Thank you for the detailed response. The additional analyses on scalability, computational cost, and preimage size are helpful and clarify several concerns I raised. The ablation study on PRESTO's components also strengthens the empirical grounding of the method.
That being said, the core limitations regarding dependency on a white-box LLM and the assumptions about preimage structure remain significant for broader applicability. While the response addresses these points to an extent, my current scores accurately reflect my assessment of the work.
I believe the submission is technically solid and well-executed within its scope, but the limitations noted constrain its generality. My current score accurately reflects my assessment of the work, and I will be keeping it unchanged.
Thank you for your thoughtful comments.
As we noted in the rebuttal, we believe that the assumption of access to white-box LLMs is consistent with the majority of existing literature. Additionally, we have included empirical evidence in Figure 2 of the supplementary material showing that a meaningful preimage structure exists across various white-box LLMs, Qwen2.5-7B-Instruct and Mistral-7B-Instruct-0.3v. These experiments demonstrate that various white-box LLMs possess sufficient preimage structures to support our method.
We appreciate your feedback and will incorporate it into the final version.
This paper introduces PRESTO. The key contribution is to reinterpret the many-to-one mapping from soft prompts to discrete instructions, a phenomenon previously seen as a redundancy, as a useful structure called a "preimage". The paper's primary strengths, as noted by the reviewers, include the novelty of its core insight and its strong, extensive empirical results across 33 tasks and multiple LLMs. Weaknesses raised during the review process include a dependency on access to white-box LLMs, a lack of formal theoretical justification for some heuristic design choices , and initial concerns about computational overhead (the last of which were effectively addressed during rebuttal).
During the rebuttal period, the authors effectively addressed most of the reviewers' concerns. They provided a detailed wall-clock time comparison and scalability analysis, demonstrating that the computational overhead is manageable and competitive with baselines. They also provided requested ablation studies that clarified the contribution of each of PRESTO's components.
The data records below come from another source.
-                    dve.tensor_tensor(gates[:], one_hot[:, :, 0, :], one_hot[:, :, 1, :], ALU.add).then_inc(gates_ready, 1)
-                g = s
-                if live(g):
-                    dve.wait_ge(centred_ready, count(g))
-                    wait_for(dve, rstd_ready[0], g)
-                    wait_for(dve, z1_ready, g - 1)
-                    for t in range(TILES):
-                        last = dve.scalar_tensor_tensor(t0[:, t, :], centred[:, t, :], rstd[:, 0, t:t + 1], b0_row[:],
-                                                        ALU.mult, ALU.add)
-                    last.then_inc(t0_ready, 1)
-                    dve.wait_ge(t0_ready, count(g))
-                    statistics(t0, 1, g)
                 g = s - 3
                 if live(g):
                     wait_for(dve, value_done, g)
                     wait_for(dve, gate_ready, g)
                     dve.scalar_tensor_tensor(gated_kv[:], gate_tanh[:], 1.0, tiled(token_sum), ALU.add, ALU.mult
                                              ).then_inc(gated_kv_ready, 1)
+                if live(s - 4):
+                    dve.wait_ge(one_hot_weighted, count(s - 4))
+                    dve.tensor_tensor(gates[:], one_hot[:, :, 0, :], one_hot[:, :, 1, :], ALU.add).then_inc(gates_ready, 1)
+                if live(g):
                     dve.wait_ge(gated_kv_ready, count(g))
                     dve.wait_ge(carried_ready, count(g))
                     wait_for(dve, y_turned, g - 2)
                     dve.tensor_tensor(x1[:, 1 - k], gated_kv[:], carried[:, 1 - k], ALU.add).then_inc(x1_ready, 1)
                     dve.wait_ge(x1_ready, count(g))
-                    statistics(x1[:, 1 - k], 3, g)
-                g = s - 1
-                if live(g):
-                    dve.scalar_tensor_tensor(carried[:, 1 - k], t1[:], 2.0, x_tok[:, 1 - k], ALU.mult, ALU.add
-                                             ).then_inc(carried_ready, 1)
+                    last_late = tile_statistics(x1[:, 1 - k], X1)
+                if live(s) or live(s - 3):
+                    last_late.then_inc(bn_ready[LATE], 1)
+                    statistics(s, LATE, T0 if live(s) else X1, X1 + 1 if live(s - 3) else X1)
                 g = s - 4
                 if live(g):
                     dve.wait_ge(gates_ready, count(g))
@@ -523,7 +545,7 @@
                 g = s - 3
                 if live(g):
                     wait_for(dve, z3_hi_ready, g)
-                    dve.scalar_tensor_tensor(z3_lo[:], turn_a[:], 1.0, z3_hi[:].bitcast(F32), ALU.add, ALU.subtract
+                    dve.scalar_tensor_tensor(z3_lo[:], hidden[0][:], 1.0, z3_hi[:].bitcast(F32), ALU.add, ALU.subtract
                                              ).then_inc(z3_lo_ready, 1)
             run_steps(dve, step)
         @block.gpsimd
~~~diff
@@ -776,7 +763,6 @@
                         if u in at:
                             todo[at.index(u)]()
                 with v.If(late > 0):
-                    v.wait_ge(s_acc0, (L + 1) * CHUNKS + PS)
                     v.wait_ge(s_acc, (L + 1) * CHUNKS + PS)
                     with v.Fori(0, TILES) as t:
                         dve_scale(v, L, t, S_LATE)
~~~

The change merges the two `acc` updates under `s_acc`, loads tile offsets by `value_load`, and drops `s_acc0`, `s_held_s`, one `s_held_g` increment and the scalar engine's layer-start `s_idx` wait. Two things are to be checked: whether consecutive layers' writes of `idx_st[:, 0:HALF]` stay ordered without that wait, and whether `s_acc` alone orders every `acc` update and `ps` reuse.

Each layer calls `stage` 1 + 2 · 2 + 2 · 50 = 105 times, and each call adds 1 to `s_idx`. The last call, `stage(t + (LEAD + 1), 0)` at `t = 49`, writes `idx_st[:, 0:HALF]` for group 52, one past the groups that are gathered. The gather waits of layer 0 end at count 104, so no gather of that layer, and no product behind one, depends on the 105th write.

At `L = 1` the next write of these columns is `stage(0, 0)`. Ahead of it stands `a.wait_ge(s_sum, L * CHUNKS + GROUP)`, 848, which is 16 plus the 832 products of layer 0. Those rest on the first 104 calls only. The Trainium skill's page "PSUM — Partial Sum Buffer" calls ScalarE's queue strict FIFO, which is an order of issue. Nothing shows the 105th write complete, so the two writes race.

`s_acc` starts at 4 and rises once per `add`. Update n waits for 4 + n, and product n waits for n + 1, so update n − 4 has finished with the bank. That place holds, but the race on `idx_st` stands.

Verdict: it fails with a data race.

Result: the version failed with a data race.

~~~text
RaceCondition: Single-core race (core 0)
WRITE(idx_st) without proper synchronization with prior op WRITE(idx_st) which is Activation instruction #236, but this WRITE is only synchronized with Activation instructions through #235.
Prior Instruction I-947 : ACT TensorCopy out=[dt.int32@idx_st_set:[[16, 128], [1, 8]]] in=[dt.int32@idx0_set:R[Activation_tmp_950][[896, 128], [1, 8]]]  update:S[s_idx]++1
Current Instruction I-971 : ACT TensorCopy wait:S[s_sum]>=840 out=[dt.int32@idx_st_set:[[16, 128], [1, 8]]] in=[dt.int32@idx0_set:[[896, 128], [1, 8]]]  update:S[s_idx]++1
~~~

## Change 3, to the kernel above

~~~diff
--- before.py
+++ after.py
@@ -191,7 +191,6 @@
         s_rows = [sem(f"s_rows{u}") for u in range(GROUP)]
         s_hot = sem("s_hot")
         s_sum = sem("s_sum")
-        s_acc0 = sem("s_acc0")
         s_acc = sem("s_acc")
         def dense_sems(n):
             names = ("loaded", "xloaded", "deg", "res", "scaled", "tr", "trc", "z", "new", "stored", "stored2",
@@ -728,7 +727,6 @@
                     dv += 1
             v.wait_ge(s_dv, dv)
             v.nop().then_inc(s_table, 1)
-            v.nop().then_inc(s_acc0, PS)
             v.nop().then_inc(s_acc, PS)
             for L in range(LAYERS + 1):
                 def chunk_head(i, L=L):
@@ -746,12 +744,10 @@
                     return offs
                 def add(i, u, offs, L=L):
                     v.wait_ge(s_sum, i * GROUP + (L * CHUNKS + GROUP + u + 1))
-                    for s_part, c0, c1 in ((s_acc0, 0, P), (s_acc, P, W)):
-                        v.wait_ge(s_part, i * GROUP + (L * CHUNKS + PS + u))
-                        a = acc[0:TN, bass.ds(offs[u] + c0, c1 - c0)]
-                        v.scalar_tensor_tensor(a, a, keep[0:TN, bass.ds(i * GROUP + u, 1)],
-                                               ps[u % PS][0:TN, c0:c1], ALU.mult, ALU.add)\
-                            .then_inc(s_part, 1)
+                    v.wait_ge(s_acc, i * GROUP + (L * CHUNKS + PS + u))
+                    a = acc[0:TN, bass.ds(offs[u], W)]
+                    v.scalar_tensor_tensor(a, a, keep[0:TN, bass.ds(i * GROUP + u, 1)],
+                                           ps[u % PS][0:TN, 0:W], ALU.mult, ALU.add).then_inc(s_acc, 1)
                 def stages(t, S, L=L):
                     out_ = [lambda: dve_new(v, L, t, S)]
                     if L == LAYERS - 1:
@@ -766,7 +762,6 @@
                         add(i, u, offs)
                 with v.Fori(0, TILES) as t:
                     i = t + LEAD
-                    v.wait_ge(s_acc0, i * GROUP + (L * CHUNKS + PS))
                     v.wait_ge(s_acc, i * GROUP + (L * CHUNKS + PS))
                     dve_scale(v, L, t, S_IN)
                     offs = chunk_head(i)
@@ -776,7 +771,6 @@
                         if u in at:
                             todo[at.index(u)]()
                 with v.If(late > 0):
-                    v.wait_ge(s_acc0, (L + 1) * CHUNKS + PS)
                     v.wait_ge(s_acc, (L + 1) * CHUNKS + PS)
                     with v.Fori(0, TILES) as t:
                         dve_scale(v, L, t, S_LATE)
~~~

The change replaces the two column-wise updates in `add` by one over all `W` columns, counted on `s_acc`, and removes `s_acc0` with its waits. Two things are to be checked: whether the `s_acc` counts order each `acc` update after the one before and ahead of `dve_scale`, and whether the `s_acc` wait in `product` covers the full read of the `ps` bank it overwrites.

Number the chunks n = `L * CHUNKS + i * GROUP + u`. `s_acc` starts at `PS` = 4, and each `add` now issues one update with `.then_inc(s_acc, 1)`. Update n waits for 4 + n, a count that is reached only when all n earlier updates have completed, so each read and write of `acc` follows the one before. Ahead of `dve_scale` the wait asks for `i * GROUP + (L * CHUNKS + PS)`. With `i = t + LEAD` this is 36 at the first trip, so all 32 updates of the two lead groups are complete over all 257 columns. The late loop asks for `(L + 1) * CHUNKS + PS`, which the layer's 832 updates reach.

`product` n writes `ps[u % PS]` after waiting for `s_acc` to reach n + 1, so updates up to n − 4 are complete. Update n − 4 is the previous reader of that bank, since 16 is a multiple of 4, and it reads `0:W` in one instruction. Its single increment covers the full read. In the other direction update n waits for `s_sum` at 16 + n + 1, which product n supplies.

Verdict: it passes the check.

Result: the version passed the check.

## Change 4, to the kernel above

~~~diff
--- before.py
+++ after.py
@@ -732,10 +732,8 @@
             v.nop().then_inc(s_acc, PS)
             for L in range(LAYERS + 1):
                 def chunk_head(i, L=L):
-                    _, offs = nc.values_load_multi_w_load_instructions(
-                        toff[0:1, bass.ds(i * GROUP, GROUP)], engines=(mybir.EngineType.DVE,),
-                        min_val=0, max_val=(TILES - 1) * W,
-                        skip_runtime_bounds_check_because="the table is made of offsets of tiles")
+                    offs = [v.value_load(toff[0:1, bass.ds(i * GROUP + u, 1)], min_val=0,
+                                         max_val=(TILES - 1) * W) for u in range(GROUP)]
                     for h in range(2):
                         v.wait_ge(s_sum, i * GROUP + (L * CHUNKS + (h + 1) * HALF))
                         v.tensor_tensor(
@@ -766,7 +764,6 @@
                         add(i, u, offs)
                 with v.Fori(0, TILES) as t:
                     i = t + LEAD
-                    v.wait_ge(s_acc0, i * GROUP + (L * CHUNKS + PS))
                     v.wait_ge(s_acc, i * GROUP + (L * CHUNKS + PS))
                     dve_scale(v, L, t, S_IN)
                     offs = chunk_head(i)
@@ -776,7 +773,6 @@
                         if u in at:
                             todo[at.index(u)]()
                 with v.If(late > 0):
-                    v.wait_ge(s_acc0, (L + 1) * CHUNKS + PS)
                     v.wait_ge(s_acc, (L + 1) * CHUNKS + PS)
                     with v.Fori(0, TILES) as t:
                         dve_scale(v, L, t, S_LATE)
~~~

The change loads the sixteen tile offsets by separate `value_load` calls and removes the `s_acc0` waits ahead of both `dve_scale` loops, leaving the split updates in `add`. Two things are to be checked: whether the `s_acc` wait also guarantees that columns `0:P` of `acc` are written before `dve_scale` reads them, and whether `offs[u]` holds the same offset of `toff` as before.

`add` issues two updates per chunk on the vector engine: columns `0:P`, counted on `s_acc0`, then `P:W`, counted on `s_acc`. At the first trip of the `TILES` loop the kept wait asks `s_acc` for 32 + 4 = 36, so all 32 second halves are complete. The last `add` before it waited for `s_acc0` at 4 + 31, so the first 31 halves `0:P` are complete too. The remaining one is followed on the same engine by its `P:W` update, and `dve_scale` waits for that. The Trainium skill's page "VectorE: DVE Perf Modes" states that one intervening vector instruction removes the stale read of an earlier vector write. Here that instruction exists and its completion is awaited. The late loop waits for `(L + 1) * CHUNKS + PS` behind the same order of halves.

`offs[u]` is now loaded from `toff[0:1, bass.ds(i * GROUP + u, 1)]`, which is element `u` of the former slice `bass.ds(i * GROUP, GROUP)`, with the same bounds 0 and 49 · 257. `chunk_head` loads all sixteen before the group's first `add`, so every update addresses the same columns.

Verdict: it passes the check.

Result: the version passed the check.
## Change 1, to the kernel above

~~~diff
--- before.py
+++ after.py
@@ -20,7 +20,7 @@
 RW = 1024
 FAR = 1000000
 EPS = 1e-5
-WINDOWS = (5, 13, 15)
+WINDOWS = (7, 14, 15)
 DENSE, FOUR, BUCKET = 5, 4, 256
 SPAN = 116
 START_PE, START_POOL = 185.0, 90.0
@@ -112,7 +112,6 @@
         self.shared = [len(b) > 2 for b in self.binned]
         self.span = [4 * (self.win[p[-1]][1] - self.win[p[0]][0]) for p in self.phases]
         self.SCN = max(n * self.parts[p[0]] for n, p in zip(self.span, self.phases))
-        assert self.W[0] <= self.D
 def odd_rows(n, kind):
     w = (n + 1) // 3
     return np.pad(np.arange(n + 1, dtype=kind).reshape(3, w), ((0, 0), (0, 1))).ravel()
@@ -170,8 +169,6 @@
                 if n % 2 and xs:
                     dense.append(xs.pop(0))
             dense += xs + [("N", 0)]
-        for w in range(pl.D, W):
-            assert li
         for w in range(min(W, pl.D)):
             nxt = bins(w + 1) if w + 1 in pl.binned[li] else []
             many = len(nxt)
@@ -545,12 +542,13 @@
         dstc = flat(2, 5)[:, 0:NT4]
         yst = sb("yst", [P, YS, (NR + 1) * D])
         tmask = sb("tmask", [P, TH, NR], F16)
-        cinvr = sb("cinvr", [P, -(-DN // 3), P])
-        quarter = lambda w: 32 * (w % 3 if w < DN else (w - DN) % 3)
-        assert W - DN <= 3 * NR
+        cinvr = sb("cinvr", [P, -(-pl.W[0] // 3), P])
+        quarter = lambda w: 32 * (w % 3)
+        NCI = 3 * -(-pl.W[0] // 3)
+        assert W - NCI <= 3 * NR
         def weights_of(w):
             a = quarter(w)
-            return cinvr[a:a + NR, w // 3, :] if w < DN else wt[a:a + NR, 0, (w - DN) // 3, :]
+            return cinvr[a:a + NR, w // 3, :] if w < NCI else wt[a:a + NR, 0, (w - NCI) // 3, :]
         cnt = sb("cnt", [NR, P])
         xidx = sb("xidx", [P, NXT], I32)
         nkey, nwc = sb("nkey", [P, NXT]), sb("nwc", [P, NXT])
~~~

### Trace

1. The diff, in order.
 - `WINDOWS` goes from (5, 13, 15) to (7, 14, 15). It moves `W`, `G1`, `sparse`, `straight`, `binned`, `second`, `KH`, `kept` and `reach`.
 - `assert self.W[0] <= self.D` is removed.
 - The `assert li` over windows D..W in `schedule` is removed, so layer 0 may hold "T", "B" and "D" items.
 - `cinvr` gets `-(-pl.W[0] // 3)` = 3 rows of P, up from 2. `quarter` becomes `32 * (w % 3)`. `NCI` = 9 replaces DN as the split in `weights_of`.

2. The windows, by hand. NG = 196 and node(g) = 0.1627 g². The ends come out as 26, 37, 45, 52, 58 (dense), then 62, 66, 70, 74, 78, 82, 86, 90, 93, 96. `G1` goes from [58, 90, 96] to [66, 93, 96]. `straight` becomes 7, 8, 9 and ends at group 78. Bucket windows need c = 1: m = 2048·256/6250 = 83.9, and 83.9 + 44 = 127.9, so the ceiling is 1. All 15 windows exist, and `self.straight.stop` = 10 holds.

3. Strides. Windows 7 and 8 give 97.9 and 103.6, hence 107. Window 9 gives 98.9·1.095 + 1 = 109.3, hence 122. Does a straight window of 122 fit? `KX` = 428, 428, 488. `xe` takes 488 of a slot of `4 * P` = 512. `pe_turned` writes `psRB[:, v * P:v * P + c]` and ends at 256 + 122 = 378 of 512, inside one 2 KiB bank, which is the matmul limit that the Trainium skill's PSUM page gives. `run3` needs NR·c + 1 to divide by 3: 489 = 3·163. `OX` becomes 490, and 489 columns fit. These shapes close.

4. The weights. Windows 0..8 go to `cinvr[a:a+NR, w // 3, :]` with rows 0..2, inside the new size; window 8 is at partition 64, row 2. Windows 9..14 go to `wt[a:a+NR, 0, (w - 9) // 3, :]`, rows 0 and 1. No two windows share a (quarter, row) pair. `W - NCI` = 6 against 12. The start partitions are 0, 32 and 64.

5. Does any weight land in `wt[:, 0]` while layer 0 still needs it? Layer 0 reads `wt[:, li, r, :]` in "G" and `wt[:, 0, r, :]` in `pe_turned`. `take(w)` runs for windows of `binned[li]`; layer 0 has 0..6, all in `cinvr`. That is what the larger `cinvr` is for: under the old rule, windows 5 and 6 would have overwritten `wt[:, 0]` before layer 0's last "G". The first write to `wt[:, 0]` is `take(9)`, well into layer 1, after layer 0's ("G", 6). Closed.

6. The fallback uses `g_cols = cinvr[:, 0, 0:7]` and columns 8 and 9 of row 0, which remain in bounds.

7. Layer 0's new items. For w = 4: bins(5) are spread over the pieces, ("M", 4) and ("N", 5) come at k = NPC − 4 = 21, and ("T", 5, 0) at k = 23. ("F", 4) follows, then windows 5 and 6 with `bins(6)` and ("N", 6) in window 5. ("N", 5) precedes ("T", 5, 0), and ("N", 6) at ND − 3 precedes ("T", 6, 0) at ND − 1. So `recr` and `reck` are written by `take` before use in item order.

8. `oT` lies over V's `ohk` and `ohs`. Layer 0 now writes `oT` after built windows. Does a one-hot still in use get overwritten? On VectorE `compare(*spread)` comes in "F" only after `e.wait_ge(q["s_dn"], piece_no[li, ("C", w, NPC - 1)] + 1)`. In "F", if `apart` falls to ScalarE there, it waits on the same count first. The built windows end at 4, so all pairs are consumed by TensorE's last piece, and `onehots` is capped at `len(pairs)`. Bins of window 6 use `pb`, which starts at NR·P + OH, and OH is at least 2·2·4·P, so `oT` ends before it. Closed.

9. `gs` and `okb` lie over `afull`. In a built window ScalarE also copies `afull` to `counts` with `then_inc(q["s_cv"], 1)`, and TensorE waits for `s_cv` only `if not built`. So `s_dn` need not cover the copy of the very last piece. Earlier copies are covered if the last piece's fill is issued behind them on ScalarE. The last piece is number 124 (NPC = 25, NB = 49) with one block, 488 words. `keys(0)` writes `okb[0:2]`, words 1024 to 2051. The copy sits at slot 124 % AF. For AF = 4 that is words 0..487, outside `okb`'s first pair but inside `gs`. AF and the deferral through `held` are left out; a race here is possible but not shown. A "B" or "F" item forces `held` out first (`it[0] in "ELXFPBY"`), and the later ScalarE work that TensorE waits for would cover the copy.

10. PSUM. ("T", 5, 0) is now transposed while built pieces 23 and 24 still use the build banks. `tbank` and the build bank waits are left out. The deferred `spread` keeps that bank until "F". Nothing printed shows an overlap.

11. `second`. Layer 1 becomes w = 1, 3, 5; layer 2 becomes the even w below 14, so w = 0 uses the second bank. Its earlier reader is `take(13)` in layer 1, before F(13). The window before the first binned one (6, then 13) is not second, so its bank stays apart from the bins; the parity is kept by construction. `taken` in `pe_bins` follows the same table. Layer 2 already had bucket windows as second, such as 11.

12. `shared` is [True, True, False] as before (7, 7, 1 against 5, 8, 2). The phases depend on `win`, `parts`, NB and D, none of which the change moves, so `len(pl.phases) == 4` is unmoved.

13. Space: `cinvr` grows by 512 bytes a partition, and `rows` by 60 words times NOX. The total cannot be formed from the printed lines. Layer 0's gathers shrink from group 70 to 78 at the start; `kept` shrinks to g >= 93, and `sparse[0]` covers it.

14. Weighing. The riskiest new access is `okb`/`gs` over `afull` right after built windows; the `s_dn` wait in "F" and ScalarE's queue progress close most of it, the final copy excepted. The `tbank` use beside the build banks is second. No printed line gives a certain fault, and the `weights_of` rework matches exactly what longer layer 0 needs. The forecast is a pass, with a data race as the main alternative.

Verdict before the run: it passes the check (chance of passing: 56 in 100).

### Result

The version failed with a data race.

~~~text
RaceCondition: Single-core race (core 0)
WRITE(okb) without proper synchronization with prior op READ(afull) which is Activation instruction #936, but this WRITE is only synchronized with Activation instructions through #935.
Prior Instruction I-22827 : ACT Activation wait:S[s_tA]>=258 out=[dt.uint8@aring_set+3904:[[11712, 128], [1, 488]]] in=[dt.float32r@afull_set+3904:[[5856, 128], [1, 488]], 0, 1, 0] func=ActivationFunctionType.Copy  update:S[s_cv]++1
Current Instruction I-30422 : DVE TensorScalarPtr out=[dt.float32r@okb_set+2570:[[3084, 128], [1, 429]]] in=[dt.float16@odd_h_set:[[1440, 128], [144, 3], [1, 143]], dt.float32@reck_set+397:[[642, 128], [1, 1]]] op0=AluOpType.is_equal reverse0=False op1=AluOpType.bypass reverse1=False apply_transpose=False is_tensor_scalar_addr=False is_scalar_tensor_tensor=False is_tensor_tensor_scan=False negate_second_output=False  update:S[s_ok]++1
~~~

Overall, a majority of reviewers acknowledge the novelty of the work, and there is consensus on its strong empirical results, both in terms of the margin of gain and the extensiveness of the evaluation. The rebuttal cleared most of the issues raised. The remaining weaknesses concern the lack of deep theoretical justification (which is a valid point but is arguably what the entire field is lacking) and the reliance on white-box LLMs (again, this is a setup shared across all methods based on soft prompt tuning). All reviewers ultimately recommended acceptance. Hence, the AC recommends acceptance of this paper.